▶ **Recorded information**:
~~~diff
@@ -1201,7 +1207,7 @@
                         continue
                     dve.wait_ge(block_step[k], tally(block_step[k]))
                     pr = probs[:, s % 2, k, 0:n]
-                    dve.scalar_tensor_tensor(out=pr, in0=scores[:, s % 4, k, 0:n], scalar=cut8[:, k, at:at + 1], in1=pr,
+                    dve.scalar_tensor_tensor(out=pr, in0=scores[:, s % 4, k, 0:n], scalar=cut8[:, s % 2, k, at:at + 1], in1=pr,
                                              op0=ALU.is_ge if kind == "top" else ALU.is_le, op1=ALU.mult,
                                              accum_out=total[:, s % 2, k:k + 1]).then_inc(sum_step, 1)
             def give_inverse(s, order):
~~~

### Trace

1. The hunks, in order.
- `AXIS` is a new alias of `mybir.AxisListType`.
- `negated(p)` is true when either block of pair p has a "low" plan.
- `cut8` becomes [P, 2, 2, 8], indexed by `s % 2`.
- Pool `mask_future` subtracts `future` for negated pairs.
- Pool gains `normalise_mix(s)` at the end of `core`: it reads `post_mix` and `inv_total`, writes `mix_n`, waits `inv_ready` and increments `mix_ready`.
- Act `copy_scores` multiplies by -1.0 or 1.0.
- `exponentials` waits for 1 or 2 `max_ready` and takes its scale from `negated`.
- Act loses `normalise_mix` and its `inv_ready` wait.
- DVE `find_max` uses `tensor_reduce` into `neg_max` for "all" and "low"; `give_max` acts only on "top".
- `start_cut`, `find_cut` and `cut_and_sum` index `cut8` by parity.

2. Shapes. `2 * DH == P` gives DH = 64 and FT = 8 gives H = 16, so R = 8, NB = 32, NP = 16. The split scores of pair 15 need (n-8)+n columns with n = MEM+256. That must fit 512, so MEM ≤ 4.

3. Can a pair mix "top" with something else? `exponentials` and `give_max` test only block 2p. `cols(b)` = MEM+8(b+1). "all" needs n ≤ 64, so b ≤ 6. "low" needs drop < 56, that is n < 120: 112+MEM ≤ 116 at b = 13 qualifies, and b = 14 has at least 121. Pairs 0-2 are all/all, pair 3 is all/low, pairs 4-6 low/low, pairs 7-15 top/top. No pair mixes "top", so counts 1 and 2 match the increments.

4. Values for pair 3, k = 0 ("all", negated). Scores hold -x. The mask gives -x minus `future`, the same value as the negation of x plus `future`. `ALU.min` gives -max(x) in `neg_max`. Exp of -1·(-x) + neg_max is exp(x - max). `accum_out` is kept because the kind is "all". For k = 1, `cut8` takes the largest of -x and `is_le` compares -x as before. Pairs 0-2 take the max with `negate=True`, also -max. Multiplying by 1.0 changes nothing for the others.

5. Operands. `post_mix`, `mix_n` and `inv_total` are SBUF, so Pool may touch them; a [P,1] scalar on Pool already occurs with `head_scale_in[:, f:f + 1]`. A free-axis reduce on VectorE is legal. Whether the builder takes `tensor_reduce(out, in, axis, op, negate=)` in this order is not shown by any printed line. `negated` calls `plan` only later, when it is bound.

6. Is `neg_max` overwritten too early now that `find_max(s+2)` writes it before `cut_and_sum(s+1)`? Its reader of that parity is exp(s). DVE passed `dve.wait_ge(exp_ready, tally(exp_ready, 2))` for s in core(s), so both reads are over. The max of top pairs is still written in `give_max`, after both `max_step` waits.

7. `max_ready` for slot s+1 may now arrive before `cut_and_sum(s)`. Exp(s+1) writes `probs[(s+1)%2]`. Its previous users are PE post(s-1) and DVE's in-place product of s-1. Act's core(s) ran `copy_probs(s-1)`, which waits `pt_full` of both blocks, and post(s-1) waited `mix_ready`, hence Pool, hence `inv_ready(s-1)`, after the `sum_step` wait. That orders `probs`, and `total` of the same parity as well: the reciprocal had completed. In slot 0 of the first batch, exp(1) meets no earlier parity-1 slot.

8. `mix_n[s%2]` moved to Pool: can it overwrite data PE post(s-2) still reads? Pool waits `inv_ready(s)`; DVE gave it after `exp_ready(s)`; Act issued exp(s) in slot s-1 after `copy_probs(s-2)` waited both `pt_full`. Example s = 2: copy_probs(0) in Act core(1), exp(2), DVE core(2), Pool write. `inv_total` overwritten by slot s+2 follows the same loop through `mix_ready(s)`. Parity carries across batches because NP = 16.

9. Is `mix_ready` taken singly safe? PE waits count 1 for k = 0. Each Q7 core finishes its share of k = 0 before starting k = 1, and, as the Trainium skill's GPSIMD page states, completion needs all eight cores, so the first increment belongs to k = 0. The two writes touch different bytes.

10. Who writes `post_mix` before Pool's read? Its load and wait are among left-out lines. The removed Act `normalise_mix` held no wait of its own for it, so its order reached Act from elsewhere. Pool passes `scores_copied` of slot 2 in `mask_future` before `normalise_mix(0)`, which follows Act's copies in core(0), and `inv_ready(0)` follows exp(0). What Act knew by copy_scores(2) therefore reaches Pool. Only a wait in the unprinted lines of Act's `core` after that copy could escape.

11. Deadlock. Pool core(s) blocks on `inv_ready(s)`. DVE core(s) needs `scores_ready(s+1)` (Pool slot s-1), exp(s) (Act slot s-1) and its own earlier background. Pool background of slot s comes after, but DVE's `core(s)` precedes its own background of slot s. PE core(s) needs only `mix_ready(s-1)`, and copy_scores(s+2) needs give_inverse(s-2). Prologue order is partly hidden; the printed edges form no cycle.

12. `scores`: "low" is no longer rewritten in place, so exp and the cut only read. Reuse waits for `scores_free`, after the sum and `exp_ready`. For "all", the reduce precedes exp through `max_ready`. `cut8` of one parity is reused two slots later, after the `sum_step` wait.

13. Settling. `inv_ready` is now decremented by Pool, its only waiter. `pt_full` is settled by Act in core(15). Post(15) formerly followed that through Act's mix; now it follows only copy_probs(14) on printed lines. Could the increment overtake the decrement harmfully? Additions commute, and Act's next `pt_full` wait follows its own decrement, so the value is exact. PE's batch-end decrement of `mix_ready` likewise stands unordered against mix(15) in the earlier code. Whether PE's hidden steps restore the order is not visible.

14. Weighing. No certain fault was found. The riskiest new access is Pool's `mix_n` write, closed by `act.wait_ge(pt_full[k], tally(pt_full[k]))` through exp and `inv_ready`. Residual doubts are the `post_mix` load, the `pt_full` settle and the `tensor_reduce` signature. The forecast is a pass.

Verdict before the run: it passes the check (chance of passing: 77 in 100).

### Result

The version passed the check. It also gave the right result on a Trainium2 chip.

▶ **Directions**: Starting with the line that holds "touch different bytes." and ending with the line that holds "10. Who writes", retype every line in the data above exactly, and nothing else.

▶ **Solved exercise**:
9. Is `mix_ready` taken singly safe? PE waits count 1 for k = 0. Each Q7 core finishes its share of k = 0 before starting k = 1, and, as the Trainium skill's GPSIMD page states, completion needs all eight cores, so the first increment belongs to k = 0. The two writes touch different bytes.

10. Who writes `post_mix` before Pool's read? Its load and wait are among left-out lines. The removed Act `normalise_mix` held no wait of its own for it, so its order reached Act from elsewhere. Pool passes `scores_copied` of slot 2 in `mask_future` before `normalise_mix(0)`, which follows Act's copies in core(0), and `inv_ready(0)` follows exp(0). What Act knew by copy_scores(2) therefore reaches Pool. Only a wait in the unprinted lines of Act's `core` after that copy could escape.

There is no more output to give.